To apply it, you multiply the outside term by each term inside the parentheses separately. For example, given an expression like \(a(b + c)\), you use the distributive property to get \(ab + ac\). This ensures all parts of the expression are accounted for without changing its value.

• This property is often written as \(a(b + c) = ab + ac\).
• It allows for the simplification of expressions for further operations.
• It helps in expanding expressions during polynomial multiplication.

Understanding and applying this property makes solving polynomial expressions a lot simpler, as seen in the original exercise where \(3x\) is multiplied by each term in \((x^2 - 2x + 1)\).

Standard Form of Polynomial

The standard form of a polynomial is a way of writing polynomials such that the terms are ordered from the highest degree to the lowest degree. In practice, this means arranging the terms based on the exponents in a descending order.

When a polynomial is in standard form, it is easier to analyze and perform further operations like addition, subtraction, or even division. For any polynomial, this involves:

• Identifying the degree of each term.
• Reordering the terms so that those with the largest exponents are written first.
• Ensuring that the coefficients and variables are properly aligned in decreasing order of power.
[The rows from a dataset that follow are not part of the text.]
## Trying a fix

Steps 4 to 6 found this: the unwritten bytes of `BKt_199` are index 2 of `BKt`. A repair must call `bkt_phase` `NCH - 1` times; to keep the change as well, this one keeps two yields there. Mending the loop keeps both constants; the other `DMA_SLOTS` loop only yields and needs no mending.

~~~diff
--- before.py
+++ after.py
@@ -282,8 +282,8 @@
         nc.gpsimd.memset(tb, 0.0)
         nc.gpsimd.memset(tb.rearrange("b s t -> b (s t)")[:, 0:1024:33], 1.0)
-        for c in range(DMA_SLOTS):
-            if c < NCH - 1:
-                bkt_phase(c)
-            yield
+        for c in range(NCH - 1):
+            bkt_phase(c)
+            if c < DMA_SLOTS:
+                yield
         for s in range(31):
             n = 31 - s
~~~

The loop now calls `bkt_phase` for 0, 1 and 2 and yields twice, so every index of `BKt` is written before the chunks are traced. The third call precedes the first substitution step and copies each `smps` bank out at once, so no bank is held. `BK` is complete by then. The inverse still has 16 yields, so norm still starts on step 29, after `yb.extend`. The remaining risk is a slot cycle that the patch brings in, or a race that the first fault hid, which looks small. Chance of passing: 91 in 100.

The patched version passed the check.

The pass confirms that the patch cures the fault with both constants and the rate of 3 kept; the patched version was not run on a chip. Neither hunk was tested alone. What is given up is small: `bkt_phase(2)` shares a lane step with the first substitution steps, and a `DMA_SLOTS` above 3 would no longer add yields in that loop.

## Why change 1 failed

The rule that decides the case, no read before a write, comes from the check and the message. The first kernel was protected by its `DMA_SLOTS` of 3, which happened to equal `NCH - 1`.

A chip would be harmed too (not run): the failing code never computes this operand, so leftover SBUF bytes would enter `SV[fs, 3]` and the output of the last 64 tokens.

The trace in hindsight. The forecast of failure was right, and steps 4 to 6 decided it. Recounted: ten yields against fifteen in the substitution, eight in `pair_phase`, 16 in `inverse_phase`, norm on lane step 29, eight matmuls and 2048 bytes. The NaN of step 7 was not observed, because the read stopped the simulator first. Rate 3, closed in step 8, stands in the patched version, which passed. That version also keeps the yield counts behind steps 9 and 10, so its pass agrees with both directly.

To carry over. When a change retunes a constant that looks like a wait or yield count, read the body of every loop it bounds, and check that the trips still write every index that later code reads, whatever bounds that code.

By doing this, one can quickly understand and check the properties of a polynomial, such as its degree or leading coefficient. In the example solution, the final result \(3x^3 - 6x^2 + 3x\) is already presented in standard form.

Algebraic Expressions

Algebraic expressions are combinations of numbers and variables, entwined with operations like addition, subtraction, multiplication, and division. They form the basis of algebra and enable us to express mathematical relationships symbolically.

These expressions can range from simple to complex, incorporating constants, variables, exponents, and operators to form a meaningful representation of numbers. In essence, they are comprised of:

• Numerical coefficients, like the 3 in \(3x\).
• Variables, which are symbols that represent unknown quantities, such as \(x\).
• Operators, including +, -, and * which denote mathematical operations.
• Exponents, that indicate repeated multiplication of a variable, for example, \(x^2\).

Working with algebraic expressions involves combining and simplifying these elements using established rules, such as the distributive property, to solve equations or perform operations. The problem discussed in the original exercise perfectly illustrates how a complex expression can be simplified and organized into a standard polynomial form.